= Bogomil Avramov =

Bulgarian writer and poet

Bogomil K. Avramov-Hemy (born August 17, 1937 in Varna) is a Bulgarian writer and poet. He writes both fiction and science essays on the modern problems of ecology. He is married, and has two sons. His books include Cricket in Beak, Marifeya or Talking with Dolphins, The Common Heritage of the Planet or About Of Fish and People and The Startled Cheepens.

==Education==
Avramov was educated in Deutcheshulle, from 1943 to 1944. He had his primary school education at Saint Angelary, Varna City in 1952. In 1958, Avramov attended The Machine Engineering College in Varna City.
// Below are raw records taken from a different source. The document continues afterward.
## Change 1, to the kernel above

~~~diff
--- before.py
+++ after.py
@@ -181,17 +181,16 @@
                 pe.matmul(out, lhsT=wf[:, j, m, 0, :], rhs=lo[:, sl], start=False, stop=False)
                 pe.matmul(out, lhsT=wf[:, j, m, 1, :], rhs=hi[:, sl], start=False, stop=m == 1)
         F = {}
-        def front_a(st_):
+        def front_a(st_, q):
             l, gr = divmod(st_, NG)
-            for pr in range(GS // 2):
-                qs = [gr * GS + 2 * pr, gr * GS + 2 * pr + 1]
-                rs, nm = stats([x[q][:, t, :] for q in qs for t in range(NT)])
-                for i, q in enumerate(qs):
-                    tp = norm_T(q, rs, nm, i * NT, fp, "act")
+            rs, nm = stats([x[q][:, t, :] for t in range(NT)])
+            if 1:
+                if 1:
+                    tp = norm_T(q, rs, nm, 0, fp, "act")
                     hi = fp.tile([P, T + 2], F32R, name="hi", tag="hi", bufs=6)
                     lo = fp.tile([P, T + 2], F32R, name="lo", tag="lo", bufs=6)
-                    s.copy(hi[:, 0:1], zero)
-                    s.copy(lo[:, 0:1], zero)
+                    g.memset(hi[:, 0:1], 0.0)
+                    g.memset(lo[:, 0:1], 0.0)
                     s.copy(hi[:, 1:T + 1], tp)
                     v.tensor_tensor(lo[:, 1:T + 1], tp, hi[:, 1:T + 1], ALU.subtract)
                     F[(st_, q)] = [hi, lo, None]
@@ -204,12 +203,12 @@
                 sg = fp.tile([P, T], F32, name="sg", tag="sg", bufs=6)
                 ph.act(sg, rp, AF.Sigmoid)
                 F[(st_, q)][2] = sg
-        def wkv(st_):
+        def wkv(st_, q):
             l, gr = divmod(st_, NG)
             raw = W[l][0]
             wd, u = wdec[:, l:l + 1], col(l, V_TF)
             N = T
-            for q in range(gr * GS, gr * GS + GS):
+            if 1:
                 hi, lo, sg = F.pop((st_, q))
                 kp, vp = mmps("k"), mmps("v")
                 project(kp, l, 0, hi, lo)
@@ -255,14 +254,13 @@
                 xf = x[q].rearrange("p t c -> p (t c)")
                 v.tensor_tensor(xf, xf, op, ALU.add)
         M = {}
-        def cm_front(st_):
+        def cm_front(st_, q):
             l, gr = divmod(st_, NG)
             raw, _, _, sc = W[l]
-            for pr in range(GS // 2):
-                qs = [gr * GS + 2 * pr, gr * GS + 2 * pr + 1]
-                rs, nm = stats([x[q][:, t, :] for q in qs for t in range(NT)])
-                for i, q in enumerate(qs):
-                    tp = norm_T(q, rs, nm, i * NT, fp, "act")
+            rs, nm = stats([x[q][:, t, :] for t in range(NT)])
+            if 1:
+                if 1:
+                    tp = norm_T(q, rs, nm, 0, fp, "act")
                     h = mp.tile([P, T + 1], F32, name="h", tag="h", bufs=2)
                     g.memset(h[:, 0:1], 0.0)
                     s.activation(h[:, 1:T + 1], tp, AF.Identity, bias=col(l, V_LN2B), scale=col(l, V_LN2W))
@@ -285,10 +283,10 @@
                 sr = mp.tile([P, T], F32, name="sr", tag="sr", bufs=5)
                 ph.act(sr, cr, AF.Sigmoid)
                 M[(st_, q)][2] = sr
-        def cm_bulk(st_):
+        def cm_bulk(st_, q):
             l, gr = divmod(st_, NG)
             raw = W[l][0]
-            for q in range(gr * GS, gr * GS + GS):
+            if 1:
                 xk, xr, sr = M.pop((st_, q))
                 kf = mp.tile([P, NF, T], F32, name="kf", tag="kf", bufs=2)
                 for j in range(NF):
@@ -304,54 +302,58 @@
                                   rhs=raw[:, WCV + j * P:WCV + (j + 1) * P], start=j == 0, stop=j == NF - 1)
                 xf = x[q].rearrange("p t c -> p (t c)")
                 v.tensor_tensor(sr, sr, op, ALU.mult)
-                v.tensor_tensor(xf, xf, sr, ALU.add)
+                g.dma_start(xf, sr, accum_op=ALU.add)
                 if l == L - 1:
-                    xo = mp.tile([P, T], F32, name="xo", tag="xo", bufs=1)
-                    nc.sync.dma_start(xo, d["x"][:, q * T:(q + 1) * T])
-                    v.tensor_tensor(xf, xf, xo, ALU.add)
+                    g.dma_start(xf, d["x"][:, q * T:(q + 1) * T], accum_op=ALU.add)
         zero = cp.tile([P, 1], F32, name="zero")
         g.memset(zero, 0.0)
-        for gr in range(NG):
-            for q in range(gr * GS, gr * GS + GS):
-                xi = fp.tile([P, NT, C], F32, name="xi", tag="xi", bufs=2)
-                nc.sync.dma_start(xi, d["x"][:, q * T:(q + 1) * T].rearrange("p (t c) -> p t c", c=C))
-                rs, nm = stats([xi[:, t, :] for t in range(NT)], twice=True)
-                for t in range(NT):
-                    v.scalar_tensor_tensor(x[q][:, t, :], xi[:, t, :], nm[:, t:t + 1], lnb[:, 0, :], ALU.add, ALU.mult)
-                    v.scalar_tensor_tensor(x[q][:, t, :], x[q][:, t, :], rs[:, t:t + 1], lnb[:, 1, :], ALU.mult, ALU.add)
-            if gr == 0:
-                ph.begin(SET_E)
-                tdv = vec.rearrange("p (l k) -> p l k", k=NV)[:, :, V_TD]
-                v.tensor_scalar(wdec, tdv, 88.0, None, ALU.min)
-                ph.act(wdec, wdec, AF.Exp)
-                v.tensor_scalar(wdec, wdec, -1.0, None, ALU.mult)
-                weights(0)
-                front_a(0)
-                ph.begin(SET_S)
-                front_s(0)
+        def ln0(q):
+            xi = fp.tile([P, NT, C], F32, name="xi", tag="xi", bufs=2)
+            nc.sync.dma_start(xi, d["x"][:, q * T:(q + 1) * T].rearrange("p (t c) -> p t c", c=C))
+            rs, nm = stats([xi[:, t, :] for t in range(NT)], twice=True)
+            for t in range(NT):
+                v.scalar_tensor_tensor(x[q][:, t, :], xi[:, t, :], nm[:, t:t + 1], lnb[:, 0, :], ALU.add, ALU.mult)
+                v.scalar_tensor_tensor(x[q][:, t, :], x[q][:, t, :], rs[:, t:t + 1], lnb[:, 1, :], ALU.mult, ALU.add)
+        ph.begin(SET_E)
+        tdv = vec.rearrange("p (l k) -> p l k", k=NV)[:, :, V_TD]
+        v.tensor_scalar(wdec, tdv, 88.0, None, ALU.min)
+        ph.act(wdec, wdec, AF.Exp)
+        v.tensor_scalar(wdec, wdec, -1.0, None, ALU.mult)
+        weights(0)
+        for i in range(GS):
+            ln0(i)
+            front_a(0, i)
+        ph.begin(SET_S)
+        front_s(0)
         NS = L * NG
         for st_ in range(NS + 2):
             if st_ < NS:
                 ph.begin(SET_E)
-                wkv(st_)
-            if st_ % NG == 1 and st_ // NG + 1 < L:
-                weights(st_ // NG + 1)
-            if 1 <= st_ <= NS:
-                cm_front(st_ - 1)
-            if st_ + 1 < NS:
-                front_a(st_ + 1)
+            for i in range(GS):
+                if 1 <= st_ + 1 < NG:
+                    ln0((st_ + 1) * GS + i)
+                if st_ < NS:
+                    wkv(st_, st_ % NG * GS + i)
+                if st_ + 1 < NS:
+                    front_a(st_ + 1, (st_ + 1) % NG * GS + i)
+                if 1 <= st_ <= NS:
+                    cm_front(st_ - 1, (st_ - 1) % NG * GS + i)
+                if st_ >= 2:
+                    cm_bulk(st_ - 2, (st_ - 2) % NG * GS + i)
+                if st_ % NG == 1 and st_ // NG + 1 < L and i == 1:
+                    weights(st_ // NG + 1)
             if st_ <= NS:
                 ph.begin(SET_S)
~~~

He also attended The Varna Technical University in 1968 for a Tertiary Education Certificate.

==Career==
- The Varna Diesel Plant – Head of the Automatization Department;
- The Varna Shipbuilding Institute – Science Research Fellow;
- The Varna Marine Channel Department – Head of the Technical Department;
- Committee for Nature Protection at the Council of Ministry - Governmental Marine-Ecology Expert № 295 based Varna;
- Freelance Selfemployed Private Researcher;
- Invited Lecturer at the High Economy Schools
in Sofia and Varna,
- Invited Professor on Ecology and Informatiq at The International Academy MAUP-Kiev, Branch Bulgaria, etc. ...

==Memberships==
- 1993 – The Writer’s Association, Varna City;
- 1992 – Founder of the Association “Ecogoodwill for Kavarna”;
- 1988 – Academician at Accademia Internationale IBLEA di Lettere Science e Arte, Italia;
- 1984 – International Association for Impact Assessment, USA;
- 1984 – The Bulgarian Union of Scientist, Branch Varna.

==Publications==
- 1958-2007 – more than 600 different type articles in the central and local newspapers and specialized periodicals.
- 1958-2002 – more than 77 in the specialized press or as limited closed distribution.